-- PROVIDED RECORDS follows --
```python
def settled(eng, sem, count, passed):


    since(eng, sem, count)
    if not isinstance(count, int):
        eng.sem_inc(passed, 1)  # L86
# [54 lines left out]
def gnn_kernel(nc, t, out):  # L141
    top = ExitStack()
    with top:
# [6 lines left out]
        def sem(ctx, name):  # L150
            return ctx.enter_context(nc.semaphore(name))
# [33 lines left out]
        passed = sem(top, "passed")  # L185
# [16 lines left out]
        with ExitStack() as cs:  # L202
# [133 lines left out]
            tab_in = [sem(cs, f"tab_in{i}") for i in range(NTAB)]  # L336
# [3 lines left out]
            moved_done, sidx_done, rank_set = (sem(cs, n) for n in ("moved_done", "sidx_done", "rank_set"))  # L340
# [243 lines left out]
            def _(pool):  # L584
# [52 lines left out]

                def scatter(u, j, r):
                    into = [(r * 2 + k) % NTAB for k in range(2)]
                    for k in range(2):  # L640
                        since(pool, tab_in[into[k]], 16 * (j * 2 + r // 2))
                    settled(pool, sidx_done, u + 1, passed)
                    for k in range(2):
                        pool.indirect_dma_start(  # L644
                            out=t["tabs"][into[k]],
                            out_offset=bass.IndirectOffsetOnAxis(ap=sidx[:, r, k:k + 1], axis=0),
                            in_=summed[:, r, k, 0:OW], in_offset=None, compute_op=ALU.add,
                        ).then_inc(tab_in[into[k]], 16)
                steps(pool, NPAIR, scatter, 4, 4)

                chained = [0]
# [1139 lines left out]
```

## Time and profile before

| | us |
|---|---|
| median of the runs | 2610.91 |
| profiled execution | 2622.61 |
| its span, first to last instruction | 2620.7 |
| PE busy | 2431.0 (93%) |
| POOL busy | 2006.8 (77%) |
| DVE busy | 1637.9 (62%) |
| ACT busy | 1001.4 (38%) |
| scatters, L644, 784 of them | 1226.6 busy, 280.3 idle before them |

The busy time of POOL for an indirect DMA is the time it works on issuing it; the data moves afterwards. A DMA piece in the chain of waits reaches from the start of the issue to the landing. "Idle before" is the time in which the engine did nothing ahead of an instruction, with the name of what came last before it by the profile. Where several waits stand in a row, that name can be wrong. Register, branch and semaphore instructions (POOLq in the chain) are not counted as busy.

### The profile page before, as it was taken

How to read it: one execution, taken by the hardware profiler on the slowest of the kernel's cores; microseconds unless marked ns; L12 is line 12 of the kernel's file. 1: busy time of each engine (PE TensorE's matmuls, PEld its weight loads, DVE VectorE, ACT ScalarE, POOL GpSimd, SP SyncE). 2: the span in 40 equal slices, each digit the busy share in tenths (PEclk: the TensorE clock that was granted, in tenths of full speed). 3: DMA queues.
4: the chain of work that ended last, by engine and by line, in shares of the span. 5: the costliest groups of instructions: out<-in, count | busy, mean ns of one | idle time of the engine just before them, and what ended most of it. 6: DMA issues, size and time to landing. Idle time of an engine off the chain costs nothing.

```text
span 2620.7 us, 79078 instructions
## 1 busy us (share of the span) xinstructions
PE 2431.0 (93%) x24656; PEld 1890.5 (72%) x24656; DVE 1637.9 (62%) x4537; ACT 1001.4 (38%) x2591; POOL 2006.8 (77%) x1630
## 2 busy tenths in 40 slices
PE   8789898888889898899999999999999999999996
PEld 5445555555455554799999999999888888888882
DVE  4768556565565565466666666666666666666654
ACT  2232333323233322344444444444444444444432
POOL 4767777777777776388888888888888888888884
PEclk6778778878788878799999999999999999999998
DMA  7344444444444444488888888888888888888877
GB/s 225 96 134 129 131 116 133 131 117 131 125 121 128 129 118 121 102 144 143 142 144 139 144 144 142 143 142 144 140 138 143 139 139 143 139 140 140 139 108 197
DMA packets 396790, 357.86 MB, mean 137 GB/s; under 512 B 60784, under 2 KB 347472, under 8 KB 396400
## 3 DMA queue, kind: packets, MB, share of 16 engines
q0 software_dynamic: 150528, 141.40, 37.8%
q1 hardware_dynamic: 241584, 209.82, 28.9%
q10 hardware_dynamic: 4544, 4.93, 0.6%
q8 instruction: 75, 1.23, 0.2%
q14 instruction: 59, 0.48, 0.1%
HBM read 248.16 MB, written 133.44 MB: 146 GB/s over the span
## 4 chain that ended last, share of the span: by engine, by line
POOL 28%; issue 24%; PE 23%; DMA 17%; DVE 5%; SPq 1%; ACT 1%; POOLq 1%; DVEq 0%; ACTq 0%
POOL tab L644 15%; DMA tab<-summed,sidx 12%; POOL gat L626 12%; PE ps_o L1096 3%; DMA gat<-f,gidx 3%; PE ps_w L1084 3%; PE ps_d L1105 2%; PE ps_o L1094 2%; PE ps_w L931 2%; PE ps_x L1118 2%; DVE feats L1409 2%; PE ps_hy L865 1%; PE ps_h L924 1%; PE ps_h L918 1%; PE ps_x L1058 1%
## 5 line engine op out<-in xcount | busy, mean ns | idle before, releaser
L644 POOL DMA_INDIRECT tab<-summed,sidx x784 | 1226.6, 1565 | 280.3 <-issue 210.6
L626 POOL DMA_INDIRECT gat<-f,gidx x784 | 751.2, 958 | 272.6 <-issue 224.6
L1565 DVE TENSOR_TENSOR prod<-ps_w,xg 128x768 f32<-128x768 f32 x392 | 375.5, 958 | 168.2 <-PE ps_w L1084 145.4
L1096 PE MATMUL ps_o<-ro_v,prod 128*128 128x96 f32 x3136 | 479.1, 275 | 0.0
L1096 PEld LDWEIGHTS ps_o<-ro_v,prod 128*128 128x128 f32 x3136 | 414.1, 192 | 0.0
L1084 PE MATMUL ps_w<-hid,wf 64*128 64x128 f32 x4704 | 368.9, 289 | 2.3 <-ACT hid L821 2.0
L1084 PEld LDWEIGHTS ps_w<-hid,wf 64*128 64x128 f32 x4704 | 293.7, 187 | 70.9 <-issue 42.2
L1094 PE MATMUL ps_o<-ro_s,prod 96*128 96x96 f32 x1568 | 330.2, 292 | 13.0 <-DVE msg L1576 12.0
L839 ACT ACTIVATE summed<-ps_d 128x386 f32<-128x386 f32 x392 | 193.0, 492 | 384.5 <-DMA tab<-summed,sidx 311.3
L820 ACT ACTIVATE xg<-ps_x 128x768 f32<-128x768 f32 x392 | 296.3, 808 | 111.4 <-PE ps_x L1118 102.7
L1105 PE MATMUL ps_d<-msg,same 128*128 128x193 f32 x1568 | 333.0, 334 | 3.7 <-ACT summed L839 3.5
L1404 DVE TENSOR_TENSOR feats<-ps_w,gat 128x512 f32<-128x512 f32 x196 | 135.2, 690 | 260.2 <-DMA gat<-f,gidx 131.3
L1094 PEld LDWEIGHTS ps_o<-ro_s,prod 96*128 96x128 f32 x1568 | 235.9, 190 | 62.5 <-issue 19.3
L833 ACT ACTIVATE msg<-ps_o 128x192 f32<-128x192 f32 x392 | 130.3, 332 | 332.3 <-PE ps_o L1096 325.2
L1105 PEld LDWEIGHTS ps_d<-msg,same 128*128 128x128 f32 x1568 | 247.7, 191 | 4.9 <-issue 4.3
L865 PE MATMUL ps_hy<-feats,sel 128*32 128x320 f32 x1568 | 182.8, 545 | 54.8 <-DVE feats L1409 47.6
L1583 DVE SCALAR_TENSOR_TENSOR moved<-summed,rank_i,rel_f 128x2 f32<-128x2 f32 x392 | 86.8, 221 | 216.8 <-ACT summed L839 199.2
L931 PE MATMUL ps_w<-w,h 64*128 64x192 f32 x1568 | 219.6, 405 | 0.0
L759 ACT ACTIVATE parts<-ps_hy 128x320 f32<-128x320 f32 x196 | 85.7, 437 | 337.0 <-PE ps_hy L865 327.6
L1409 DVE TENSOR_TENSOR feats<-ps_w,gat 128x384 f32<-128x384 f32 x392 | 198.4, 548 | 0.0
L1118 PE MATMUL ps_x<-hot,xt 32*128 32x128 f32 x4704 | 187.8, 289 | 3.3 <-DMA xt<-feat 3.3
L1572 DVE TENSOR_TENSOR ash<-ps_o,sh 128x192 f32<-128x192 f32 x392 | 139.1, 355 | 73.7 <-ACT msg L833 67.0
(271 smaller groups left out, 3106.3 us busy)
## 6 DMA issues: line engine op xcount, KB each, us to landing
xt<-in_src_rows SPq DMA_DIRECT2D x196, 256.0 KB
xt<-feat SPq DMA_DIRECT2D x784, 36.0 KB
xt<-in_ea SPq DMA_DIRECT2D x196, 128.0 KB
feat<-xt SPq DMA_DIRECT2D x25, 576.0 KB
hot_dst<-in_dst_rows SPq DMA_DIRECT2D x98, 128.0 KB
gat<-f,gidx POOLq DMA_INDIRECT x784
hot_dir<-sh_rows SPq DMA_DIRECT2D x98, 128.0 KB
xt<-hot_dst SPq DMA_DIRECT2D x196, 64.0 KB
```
-- PROVIDED RECORDS concluded --
# INSTRUCTIONS TO FOLLOW:
Where a line of the listing includes the word "feats", it counts; say how many such lines there are and nothing more.

# RESULT FOR THIS EXERCISE:
4